------ Given data

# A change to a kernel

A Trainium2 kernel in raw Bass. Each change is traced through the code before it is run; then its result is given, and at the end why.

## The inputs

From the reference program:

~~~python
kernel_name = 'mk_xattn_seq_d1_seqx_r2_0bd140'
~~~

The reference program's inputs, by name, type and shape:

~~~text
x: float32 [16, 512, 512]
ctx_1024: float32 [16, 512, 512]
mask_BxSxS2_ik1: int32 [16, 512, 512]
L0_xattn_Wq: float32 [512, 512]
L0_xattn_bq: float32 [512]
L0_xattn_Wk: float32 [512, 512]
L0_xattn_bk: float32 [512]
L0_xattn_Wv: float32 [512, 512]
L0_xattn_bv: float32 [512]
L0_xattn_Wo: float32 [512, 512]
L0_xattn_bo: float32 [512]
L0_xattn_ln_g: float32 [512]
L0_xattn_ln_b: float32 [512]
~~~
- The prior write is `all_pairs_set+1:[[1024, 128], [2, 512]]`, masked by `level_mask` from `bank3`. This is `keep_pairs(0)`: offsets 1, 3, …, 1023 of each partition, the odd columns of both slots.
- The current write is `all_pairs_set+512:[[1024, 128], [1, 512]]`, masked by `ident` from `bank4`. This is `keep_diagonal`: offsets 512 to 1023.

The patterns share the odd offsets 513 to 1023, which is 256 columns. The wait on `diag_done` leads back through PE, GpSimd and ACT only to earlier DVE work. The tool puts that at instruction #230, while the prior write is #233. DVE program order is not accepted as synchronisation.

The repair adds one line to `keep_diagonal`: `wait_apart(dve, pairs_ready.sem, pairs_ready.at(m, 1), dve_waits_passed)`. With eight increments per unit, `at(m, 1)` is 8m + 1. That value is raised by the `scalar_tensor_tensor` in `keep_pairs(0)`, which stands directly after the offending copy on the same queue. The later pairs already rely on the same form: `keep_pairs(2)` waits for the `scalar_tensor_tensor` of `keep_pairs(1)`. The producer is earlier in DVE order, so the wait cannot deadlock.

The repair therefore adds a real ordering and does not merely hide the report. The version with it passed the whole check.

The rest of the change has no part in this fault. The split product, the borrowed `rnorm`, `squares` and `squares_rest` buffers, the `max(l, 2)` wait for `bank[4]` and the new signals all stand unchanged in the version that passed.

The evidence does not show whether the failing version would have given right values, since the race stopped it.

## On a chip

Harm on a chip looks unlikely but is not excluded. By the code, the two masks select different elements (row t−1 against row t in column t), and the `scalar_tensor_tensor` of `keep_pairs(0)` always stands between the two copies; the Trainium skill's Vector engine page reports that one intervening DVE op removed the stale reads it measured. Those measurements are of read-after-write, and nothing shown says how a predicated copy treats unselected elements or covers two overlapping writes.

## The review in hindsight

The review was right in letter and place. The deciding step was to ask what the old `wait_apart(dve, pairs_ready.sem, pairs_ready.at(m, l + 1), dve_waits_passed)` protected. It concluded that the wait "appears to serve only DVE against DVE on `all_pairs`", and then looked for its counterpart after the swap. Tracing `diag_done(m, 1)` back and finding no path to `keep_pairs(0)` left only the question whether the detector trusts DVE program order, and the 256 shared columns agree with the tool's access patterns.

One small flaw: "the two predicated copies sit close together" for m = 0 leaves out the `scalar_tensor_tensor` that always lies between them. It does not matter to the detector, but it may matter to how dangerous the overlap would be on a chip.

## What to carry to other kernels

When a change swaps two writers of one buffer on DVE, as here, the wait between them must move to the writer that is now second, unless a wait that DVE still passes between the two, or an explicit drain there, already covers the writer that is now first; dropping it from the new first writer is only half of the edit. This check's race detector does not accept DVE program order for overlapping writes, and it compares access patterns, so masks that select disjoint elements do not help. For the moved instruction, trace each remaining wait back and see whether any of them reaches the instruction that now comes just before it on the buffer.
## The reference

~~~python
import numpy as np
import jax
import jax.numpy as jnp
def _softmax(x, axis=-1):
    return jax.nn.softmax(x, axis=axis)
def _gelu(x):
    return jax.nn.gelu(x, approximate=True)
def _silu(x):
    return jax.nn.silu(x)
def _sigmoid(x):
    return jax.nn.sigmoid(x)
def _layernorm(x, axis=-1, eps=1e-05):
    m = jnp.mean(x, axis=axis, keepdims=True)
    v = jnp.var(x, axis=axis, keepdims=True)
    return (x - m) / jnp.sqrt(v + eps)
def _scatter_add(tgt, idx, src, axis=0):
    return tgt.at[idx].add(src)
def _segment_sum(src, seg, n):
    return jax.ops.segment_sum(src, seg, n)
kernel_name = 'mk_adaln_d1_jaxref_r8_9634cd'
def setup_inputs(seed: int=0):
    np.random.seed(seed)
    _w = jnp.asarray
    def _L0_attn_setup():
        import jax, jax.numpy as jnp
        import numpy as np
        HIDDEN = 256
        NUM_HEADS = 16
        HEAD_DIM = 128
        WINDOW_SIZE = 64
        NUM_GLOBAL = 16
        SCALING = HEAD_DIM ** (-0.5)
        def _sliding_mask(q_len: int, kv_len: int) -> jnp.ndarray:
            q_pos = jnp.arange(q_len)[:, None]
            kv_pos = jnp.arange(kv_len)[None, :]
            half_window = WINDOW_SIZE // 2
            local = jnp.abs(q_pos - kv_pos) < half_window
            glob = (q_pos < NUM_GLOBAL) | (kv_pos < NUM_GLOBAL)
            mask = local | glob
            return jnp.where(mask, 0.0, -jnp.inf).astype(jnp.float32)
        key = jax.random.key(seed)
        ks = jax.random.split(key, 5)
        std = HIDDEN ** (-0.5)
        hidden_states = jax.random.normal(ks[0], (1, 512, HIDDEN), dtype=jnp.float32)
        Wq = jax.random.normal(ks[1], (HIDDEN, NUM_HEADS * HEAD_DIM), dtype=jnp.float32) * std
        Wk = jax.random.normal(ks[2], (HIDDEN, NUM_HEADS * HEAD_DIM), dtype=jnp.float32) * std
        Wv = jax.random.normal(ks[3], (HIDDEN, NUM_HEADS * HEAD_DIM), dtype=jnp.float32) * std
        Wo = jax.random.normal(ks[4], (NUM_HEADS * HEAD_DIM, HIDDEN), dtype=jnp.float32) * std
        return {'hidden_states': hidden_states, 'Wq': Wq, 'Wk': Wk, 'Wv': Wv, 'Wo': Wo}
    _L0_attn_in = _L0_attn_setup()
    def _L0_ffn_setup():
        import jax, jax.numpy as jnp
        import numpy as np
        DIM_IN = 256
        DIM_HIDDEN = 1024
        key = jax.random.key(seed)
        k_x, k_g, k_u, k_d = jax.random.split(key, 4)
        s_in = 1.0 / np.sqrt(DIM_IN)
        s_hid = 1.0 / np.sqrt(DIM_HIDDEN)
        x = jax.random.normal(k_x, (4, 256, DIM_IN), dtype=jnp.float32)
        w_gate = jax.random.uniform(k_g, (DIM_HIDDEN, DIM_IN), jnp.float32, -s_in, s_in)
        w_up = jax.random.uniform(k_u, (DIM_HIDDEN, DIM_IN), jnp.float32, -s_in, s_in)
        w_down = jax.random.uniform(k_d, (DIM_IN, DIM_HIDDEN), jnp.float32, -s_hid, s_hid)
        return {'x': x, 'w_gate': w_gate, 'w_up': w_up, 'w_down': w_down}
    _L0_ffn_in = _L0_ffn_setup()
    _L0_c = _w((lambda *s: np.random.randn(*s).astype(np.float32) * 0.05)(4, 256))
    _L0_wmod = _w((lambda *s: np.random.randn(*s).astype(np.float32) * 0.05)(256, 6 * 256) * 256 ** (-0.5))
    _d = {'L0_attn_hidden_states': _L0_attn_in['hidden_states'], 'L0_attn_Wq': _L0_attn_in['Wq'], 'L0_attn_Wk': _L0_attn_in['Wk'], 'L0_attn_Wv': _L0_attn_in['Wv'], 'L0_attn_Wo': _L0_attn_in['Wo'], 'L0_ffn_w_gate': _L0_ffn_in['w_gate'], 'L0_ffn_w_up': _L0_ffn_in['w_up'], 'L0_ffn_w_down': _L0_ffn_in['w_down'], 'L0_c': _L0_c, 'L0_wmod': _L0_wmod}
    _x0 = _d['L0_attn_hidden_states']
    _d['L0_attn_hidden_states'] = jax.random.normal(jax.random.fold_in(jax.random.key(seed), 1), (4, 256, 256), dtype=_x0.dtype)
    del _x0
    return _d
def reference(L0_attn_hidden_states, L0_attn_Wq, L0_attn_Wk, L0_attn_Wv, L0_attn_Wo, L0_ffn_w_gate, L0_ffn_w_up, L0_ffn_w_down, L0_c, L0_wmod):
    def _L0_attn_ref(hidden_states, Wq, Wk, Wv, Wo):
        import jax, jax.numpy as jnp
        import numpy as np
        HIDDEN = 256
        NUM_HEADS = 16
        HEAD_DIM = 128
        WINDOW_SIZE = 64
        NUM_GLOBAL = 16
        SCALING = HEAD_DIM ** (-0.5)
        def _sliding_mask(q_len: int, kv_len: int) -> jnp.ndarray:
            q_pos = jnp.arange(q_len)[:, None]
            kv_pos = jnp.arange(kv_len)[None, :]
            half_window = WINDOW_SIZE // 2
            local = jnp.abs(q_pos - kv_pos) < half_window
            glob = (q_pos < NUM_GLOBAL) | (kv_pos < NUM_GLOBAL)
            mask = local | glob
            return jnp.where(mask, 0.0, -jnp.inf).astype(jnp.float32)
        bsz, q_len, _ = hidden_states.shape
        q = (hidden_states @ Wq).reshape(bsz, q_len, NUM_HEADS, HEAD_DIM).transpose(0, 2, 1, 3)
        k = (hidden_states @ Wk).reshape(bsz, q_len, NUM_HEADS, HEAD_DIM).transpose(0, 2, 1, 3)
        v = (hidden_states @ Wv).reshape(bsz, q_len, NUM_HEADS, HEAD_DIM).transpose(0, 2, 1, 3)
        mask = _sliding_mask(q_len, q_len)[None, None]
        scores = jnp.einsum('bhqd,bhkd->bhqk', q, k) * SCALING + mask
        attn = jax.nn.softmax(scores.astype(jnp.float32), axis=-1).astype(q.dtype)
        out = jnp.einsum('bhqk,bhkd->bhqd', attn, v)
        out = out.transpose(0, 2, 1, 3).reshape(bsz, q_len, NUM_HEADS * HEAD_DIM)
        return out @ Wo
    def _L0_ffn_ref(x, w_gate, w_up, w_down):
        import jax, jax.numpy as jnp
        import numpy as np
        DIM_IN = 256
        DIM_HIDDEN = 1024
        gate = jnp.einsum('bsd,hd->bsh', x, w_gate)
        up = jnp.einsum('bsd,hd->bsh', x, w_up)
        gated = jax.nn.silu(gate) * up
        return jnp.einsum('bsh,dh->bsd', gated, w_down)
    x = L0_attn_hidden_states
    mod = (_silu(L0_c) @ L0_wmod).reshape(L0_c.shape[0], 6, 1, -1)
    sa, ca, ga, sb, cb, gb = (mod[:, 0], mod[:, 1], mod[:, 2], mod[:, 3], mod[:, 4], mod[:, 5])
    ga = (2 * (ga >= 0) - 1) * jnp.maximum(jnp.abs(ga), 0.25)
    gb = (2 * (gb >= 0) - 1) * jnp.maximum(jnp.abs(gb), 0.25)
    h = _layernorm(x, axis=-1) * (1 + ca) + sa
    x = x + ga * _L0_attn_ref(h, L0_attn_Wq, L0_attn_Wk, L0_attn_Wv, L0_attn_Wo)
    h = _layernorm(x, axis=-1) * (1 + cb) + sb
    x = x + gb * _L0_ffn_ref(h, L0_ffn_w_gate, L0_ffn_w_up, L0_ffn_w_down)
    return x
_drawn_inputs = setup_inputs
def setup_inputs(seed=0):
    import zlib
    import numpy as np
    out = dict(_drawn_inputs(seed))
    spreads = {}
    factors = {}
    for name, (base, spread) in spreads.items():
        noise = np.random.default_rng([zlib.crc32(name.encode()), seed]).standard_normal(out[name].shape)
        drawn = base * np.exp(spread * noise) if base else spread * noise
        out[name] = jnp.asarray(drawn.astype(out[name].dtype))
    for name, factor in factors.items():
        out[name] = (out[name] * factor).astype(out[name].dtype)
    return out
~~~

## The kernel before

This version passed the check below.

------------

#### Task:
Please retype, with no changes, the lines that run from the first line of the entries to the line with "- The current", both ends included.

#### Answer for this exercise:
# A change to a kernel

A Trainium2 kernel in raw Bass. Each change is traced through the code before it is run; then its result is given, and at the end why.

## The inputs

From the reference program:

~~~python
kernel_name = 'mk_xattn_seq_d1_seqx_r2_0bd140'
~~~

The reference program's inputs, by name, type and shape:

~~~text
x: float32 [16, 512, 512]
ctx_1024: float32 [16, 512, 512]
mask_BxSxS2_ik1: int32 [16, 512, 512]
L0_xattn_Wq: float32 [512, 512]
L0_xattn_bq: float32 [512]
L0_xattn_Wk: float32 [512, 512]
L0_xattn_bk: float32 [512]
L0_xattn_Wv: float32 [512, 512]
L0_xattn_bv: float32 [512]
L0_xattn_Wo: float32 [512, 512]
L0_xattn_bo: float32 [512]
L0_xattn_ln_g: float32 [512]
L0_xattn_ln_b: float32 [512]
~~~
- The prior write is `all_pairs_set+1:[[1024, 128], [2, 512]]`, masked by `level_mask` from `bank3`. This is `keep_pairs(0)`: offsets 1, 3, …, 1023 of each partition, the odd columns of both slots.
- The current write is `all_pairs_set+512:[[1024, 128], [1, 512]]`, masked by `ident` from `bank4`. This is `keep_diagonal`: offsets 512 to 1023.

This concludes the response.